Terceiro colocado na eleição de 2020 para a Prefeitura de São Paulo, o ex-governador e ex-prefeito de São Vicente Marcio França (PSB) parecia ter desaparecido da mídia. Esta semana, seu nome voltou à pauta e desta vez em cenário nacional, como eventual candidato a vice em uma composição do PSB com o PT de Lula. França desconversa, diz que não há nada nesse sentido por ora, mas admite que o partido manteve encontro com o PT, do qual também participou. Ele está se afastando do comando do partido em nível estadual para assumir a presidência da Fundação João Mangabeira, criada em 1990, destinada a fomentar novos quadros para o PSB, promovendo cursos, palestras e outras atividades.


Como tem sido sua agenda de novembro para cá, quando terminaram as eleições municipais?


Eu vim para São Vicente dar uma assistência para a minha mãe, que tem 90 anos, minha tia de 93 e a outra tia, de 99. Não deixo elas saírem, levo tudo de que elas precisam.
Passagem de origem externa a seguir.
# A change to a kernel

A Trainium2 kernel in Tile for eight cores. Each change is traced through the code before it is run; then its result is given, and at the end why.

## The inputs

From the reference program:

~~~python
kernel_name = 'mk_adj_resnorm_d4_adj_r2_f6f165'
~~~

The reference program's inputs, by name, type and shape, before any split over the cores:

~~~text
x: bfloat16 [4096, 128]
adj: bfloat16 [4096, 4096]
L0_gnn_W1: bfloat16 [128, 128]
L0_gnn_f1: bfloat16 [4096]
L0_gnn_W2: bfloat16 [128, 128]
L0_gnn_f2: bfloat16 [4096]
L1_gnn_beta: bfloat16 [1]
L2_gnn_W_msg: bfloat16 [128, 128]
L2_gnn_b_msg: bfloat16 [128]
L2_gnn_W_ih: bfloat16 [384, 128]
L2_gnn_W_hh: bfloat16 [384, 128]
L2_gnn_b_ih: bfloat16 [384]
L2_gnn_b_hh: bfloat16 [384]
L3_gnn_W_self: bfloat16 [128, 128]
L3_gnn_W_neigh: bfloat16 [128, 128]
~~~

A Lúcia voltou para a escola. E aí surgiu essa articulação para que eu assumisse a fundação (Fundação João Mangabeira), um organismo importante para o partido. Assumi a fundação ontem e, como não pode acumular funções, devo me afastar do comando estadual do partido. O ex-prefeito de Campinas (Jonas Donizette) deve assumir.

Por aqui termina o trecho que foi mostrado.